Dears,
I have a Parent and Child class:
public class Parent{
protected class Inner{
}
}
public class Child extends Parent{
protected class Inner{
}
}
And I want to use the Inner Child classes in the parent:
myMethod(Inner inner)
Is setting the Inner class to protected enough to achieve this?
CodePudding user response:
No,
you need to extend the Inner class in the Child class like this:
public class Child extends Parent{
protected class Inner extends Parent.Inner{
That way your myMethod(Inner inner) will recognize the Child classes as children of the Parent.Inner class. Otherwise the Child class's Inner will not be of the type Parent.Inner (and will not be recognized as a subclass of that class (or could be used in the same method)).
CodePudding user response:
In your provided code, the two classes named Inner
are utterly, completely unrelated. You just.. have two classes that so happen to have the same name. It's like java.awt.List
and java.util.List
: Yes, same name, but this means nothing at all as far as equivalence (they are as different as guns and grandmas) and access rules (the access rules are what they are; that they share a name has no bearing on it).
To name them 'properly', you can write Child.Inner
and Parent.Inner
which differentiates them. Just writing Inner
will be interpreted by javac as one or the other depending on imports and context (inside the braces that go with Child extends Parent {}
, it is interpreted as Child.Inner
due to that being a same-file sibling, unless you have an explicit import; most other places it'll either not compile or be interpreted as Parent.Inner
). Given that these are somewhat esoteric rules, best bet is to just not write just Inner
in such a case, and always be explicit. "But shorter code" is a good rule of thumb but rules of thumb are called that because they aren't always right. Otherwise they'd just be called "The rule", no need to involve thumbs.

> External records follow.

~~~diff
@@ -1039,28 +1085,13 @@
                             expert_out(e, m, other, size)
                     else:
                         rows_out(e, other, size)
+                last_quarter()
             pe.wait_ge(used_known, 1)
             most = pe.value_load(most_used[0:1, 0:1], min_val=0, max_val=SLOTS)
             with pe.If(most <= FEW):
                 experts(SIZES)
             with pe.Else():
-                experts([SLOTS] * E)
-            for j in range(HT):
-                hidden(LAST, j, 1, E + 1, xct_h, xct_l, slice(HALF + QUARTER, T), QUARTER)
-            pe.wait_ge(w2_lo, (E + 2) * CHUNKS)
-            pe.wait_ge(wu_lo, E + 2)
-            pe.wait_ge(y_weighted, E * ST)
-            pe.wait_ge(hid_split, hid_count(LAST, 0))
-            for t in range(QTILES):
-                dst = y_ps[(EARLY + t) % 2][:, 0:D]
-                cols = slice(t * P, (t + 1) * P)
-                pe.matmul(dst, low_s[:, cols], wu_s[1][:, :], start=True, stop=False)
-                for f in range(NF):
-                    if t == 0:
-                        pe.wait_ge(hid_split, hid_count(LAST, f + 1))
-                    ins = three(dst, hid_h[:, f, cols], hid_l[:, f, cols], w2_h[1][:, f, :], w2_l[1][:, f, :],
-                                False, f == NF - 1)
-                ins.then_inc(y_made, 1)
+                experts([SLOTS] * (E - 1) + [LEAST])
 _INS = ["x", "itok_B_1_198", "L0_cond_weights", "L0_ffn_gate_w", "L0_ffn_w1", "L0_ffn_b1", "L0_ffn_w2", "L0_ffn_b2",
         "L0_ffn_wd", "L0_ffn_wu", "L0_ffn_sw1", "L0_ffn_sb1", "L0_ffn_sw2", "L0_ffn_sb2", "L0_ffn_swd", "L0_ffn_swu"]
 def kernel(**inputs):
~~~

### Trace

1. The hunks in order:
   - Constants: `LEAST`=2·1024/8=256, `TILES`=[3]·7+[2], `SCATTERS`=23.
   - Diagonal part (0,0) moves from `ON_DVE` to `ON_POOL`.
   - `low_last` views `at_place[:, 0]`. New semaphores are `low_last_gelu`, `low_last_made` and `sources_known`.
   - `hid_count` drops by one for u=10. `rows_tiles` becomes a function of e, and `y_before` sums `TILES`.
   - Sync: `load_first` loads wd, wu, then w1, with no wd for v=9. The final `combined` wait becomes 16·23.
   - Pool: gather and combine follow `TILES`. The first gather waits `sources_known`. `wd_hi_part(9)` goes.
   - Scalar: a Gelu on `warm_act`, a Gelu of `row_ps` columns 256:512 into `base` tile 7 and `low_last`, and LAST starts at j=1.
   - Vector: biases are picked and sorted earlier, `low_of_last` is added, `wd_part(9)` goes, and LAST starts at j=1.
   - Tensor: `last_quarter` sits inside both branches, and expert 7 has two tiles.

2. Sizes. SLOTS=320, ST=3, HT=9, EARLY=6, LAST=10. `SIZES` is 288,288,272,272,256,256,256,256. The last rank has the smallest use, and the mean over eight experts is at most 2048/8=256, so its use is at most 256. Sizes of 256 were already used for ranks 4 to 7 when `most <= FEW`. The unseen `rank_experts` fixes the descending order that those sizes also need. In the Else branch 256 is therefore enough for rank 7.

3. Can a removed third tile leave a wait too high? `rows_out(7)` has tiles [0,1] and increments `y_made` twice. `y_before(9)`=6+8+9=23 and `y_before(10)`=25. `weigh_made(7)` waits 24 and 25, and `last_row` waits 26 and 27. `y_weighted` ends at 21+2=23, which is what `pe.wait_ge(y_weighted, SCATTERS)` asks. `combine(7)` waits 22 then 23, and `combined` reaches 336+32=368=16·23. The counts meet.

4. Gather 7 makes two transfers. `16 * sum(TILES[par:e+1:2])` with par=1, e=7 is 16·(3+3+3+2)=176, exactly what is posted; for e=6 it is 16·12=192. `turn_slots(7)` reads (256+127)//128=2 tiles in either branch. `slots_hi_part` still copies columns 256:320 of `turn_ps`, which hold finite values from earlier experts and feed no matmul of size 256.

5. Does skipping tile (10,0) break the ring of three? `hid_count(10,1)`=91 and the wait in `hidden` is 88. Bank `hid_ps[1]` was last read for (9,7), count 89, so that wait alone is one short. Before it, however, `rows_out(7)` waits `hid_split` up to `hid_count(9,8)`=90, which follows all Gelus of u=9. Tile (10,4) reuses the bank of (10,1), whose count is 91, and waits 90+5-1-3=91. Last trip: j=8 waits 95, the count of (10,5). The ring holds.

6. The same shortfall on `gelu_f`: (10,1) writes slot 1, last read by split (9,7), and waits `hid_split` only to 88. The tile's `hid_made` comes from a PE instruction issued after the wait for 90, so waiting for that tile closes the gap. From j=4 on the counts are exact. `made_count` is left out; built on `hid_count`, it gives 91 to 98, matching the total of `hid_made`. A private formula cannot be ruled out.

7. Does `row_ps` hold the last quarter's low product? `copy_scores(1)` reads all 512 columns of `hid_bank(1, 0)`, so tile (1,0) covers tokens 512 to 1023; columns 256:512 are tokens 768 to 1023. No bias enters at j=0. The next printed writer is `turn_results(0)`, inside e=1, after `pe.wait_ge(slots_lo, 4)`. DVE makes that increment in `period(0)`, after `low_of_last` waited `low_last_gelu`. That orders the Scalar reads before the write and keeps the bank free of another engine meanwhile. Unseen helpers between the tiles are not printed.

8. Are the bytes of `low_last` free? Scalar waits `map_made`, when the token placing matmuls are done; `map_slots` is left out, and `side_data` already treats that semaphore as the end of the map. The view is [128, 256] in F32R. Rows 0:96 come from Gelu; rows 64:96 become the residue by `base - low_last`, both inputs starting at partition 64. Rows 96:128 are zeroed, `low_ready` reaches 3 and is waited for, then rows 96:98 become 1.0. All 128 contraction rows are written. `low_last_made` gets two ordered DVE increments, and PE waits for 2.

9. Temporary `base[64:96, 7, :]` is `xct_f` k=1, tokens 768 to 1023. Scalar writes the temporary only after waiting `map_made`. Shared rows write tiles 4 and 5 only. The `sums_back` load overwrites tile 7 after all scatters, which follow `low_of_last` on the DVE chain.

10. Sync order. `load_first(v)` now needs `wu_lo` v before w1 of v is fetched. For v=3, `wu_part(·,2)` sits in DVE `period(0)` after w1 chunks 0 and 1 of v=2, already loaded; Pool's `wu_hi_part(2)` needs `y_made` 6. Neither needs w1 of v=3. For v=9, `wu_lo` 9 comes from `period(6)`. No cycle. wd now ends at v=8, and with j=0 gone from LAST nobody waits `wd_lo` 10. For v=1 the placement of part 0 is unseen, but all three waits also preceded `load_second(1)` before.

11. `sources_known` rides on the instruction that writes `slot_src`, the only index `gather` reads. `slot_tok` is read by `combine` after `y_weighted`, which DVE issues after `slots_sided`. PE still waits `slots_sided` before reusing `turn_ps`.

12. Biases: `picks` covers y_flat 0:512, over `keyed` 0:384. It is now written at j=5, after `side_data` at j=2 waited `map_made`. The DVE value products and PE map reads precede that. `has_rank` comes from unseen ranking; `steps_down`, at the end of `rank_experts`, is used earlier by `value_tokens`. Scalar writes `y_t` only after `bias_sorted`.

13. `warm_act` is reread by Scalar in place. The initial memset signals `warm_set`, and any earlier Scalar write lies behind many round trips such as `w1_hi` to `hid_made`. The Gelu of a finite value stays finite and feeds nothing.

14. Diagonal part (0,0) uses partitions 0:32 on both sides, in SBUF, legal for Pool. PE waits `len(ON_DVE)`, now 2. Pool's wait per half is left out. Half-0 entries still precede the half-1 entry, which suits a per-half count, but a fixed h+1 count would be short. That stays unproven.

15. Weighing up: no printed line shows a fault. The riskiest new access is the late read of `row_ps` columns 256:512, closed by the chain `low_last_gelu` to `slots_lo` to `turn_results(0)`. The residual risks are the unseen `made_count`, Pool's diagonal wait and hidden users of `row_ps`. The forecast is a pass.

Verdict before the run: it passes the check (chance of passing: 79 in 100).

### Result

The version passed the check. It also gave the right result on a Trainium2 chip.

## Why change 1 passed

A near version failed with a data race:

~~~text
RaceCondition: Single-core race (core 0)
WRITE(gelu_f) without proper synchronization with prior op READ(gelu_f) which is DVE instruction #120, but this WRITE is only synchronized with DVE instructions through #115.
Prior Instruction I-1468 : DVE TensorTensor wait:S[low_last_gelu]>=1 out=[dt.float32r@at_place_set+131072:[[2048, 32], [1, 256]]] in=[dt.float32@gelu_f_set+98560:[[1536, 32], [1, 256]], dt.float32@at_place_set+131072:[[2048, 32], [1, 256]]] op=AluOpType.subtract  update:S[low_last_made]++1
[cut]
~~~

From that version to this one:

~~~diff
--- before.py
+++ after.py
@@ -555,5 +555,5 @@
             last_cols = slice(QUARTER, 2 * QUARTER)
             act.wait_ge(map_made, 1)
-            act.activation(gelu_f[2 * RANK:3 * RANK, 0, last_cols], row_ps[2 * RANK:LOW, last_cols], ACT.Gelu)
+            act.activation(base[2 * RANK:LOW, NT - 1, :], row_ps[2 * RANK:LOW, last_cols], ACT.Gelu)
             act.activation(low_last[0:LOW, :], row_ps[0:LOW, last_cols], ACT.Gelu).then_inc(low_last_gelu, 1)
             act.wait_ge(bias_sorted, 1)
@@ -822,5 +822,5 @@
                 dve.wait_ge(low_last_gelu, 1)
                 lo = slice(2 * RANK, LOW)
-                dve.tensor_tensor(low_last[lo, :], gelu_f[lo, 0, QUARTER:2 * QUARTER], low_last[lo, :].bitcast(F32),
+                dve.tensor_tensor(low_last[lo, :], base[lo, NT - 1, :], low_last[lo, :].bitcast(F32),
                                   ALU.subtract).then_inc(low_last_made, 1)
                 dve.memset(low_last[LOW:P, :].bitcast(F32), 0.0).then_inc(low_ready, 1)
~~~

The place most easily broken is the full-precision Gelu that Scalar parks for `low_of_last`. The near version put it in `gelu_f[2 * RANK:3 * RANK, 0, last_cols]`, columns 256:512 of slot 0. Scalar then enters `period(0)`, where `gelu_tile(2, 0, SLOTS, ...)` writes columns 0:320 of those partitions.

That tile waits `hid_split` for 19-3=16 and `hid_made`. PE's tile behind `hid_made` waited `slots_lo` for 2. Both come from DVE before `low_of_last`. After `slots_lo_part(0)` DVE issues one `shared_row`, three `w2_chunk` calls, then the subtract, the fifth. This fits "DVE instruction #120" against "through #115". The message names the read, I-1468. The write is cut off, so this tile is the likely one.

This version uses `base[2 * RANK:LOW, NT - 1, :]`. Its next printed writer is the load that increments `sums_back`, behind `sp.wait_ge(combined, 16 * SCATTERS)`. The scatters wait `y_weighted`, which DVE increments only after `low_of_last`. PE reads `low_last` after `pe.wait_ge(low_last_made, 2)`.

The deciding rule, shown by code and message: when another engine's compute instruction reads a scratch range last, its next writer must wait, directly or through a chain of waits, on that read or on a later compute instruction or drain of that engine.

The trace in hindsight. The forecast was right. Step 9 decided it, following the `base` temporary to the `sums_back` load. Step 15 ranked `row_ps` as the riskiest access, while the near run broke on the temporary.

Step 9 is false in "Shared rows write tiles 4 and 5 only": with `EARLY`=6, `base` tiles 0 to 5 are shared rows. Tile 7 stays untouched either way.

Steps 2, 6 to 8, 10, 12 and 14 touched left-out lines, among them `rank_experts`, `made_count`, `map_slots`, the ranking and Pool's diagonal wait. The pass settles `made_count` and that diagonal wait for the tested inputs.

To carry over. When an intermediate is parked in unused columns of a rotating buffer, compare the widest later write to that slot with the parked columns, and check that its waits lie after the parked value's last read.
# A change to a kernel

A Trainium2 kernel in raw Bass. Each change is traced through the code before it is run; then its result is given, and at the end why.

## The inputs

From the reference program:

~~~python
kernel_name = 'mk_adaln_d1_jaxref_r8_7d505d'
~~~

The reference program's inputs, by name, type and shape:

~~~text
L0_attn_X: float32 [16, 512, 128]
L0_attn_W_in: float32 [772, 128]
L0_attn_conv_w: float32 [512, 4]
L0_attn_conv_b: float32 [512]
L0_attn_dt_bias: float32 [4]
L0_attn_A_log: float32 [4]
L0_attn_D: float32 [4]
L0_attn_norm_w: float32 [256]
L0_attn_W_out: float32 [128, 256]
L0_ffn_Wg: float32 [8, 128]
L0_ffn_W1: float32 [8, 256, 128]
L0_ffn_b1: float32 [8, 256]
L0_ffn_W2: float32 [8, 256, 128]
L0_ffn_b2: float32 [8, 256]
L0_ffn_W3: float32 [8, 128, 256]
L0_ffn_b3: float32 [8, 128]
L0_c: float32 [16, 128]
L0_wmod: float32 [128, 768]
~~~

But, before doing that, why are you have 2 unrelated classes with the same name in the same project in the first place? That's confusing even if everybody writes out a full name to try to avoid confusion.
What is your actual intent here?
I want Child.Inner
to be a subclass of Parent.Inner
, mirroring Child
and Parent
's relationship
Then write that:
public class Child extends Parent {
public class Inner extends Parent.Inner {}
}
I'd still strongly consider picking different names here. Perhaps public class ChildInner
- obviously Inner
is just a placeholder name here and not what's really in your project, so I can't give much advice on what name to pick. Just that 'same name' is a bad idea.
Your Child.Inner
has a hidden-named instance of Child
available to it, which is a more specific kind of Parent
, and it is itself a more specific kind of Parent.Inner
, meaning every method in any of the 4 classes is available to it. If Parent
or Child
has a method named x()
and Parent.Inner
or Child.Inner
also has a method named x()
, you can differentiate using this syntax:
Child.this.x();
But, again, why would you confuse things like this by using the same name so many times?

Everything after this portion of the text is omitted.